É preciso
retornar a um dos períodos mais deprimentes da história humana, o julgamento do
carrasco nazista Otto Adolf Eichmann, em Jerusalém, em 1960, para entender a
decisão da Comissão Especial do Impeachment que deu sequência ao julgamento de
Dilma Rousseff no Senado.
A
acusação contra Dilma é nula no mérito e abusiva como procedimento. Se a única
base para a denúncia eram crimes de responsabilidade, essa acusação nunca foi
demonstrada. A votação, definida desde o início, não expressa fatos nem provas.

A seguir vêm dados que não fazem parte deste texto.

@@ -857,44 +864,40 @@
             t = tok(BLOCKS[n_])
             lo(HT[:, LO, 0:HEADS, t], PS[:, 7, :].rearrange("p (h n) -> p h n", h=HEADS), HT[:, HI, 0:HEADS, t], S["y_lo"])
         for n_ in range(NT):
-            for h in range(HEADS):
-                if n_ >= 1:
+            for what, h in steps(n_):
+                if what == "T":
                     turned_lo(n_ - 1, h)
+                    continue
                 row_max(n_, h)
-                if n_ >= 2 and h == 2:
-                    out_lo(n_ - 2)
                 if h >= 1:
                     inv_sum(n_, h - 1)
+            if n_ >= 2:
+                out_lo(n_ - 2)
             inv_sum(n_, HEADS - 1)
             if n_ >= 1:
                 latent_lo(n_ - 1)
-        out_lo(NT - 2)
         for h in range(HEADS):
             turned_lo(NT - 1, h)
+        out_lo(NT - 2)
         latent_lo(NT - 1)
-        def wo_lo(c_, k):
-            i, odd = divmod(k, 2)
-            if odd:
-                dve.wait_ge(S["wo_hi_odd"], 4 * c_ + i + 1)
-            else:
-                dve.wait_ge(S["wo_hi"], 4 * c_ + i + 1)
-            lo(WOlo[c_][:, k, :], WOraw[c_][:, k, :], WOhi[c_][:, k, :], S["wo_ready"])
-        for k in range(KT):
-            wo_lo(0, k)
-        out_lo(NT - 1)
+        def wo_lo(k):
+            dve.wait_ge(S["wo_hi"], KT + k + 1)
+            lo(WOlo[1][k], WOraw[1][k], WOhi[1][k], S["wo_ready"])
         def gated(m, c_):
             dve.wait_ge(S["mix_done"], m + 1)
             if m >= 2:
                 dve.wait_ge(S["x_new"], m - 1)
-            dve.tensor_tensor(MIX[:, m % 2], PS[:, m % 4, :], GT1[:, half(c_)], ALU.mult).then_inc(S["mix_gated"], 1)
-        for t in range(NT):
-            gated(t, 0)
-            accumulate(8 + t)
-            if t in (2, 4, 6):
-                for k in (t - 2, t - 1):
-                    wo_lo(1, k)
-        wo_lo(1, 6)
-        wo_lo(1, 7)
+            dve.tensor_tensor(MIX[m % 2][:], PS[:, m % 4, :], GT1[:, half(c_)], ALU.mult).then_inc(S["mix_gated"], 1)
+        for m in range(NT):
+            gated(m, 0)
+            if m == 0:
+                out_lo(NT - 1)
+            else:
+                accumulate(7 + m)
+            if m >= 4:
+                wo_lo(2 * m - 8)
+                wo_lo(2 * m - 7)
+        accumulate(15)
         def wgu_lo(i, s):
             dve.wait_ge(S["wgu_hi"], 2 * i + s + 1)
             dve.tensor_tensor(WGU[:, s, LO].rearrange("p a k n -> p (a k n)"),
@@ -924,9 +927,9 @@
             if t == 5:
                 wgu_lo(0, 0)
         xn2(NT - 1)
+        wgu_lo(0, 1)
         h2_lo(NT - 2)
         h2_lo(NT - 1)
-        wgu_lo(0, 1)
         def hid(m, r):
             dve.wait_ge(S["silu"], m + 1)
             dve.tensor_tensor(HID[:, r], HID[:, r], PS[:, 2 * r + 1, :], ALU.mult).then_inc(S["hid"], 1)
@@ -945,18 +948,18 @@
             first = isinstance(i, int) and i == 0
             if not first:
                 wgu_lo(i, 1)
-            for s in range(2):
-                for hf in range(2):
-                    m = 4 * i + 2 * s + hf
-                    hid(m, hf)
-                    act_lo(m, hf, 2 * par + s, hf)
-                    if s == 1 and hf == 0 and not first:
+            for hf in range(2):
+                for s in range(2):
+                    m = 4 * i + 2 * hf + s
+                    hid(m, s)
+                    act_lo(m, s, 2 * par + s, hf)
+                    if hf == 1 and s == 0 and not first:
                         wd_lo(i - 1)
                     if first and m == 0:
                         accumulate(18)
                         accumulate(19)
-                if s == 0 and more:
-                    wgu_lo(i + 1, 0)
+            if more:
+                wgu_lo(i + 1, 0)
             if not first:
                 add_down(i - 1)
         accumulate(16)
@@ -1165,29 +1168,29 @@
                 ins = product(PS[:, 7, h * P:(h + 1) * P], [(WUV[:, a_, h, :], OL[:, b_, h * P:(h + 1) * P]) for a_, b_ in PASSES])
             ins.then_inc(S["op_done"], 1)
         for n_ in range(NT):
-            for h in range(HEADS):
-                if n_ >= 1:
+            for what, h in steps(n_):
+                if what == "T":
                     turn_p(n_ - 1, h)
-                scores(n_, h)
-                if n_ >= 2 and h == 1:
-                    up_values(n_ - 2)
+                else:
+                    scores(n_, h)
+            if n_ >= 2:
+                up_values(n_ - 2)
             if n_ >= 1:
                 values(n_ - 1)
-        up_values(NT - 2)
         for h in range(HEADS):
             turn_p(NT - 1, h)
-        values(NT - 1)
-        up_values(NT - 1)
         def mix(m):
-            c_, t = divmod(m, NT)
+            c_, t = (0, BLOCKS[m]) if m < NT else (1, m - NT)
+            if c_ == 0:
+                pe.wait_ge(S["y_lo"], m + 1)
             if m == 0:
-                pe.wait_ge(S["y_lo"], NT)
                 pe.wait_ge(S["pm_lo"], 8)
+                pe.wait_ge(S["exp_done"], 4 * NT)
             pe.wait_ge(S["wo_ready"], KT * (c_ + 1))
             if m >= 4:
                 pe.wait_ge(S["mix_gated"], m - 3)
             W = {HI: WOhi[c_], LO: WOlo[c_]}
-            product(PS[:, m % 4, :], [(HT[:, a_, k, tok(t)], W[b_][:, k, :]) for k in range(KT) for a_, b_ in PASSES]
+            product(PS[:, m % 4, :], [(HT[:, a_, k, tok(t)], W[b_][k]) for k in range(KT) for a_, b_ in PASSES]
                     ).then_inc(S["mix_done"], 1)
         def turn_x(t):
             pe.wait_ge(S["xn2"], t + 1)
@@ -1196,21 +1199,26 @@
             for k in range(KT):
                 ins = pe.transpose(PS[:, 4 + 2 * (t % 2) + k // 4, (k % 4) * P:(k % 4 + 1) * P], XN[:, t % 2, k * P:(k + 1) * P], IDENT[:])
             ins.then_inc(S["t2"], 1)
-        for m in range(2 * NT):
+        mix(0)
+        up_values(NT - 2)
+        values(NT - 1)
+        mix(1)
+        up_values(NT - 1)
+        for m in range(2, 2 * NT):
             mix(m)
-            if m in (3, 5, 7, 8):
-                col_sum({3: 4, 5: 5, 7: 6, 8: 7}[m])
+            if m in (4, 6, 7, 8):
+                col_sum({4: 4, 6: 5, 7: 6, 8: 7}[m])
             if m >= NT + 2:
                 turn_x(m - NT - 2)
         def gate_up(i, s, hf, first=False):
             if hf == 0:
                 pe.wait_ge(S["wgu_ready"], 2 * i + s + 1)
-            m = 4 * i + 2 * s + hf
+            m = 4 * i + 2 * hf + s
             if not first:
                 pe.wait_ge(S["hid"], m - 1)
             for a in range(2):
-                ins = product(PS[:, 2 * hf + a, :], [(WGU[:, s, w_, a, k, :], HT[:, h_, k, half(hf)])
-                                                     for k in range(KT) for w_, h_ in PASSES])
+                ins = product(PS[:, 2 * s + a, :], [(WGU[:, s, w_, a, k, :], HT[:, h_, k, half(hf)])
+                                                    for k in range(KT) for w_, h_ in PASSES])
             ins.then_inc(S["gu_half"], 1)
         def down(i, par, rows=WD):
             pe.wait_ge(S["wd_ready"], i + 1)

Tampouco traduz o conteúdo dos debates, os argumentos das partes, a opinião dos
peritos.
Foi uma demonstração de truculência e força bruta. Expressa a relação
de forças entre partidos no Congresso. E só. É política, e não jurídica, quando
deveria ser o contrário.
Ao longo
dos trabalhos da Comissão, testemunhas deixaram claro que o governo realizou
não só operações contábeis banais e corriqueiras, efetuadas por todos os
antecessores porque não representam prejuízo aos cofres públicos nem envolviam
qualquer tipo de ilegalidade.
Apenas alteravam a distribuição interna de
recursos, sem modificar os números finais, aqueles que registram o déficit
fiscal. Estavam inteiramente de acordo com a legislação em vigor, no momento em
que ocorreram.
A
incapacidade de caracterizar um crime explica o uso frequente de uma expressão
criada por jornalistas, “pedaladas”, destinada a sugerir aquilo que não se
consegue demonstrar.
A
fragilidade é tão grande que, no momento máximo de vexame, o Ministério Público
Federal reconheceu que não constituíam crime.
Construído
por Hanna Arendt, a filósofa que estudou o nascimento das piores tiranias do
século passado, a ideia da banalidade do mal ajuda a entender que crimes
políticos podem ser cometidos num ritual burocrático, imperceptível, automático,
de olhos fechados.
Principal
responsável pela máquina de morte de Auschwitz, Eichmann disse em seu
julgamento que não tinha nada de “pessoal” contra os judeus que pereciam sob
seu comando -- aos milhões. Apenas queria – sem assumir qualquer responsabilidade
-- fazer seu serviço profissional, burocrático.
O crime
cometido esta manhã no Senado representa um ataque – burocrático e
irresponsável – à democracia brasileira. Em nome do respeito à verdade, os
senadores aliados de Michel Temer só precisariam recordar as palavras
inesquecíveis de sua líder Rose de Freitas (“é tudo política”) para reconhecer
que pronunciavam fantasias, fabulações e invenções para aparentar que nada mais
faziam do que encaminhar um golpe de Estado.
Não é uma
decisão definitiva nem é uma surpresa. Mas os votos pelo impeachment
contribuíram para apequenar as instituições democráticas, condenando, sem
prova, o mandato de uma presidente eleita por mais de 54 milhões de
brasileiras.
Cedo ou
tarde, serão chamados a explicar-se por isso. É a condenação inevitável
daqueles que traem a democracia. Até por uma questão de respeito, contudo,
recomenda-se que não exagerem em explicações nem desculpas lacrimosas.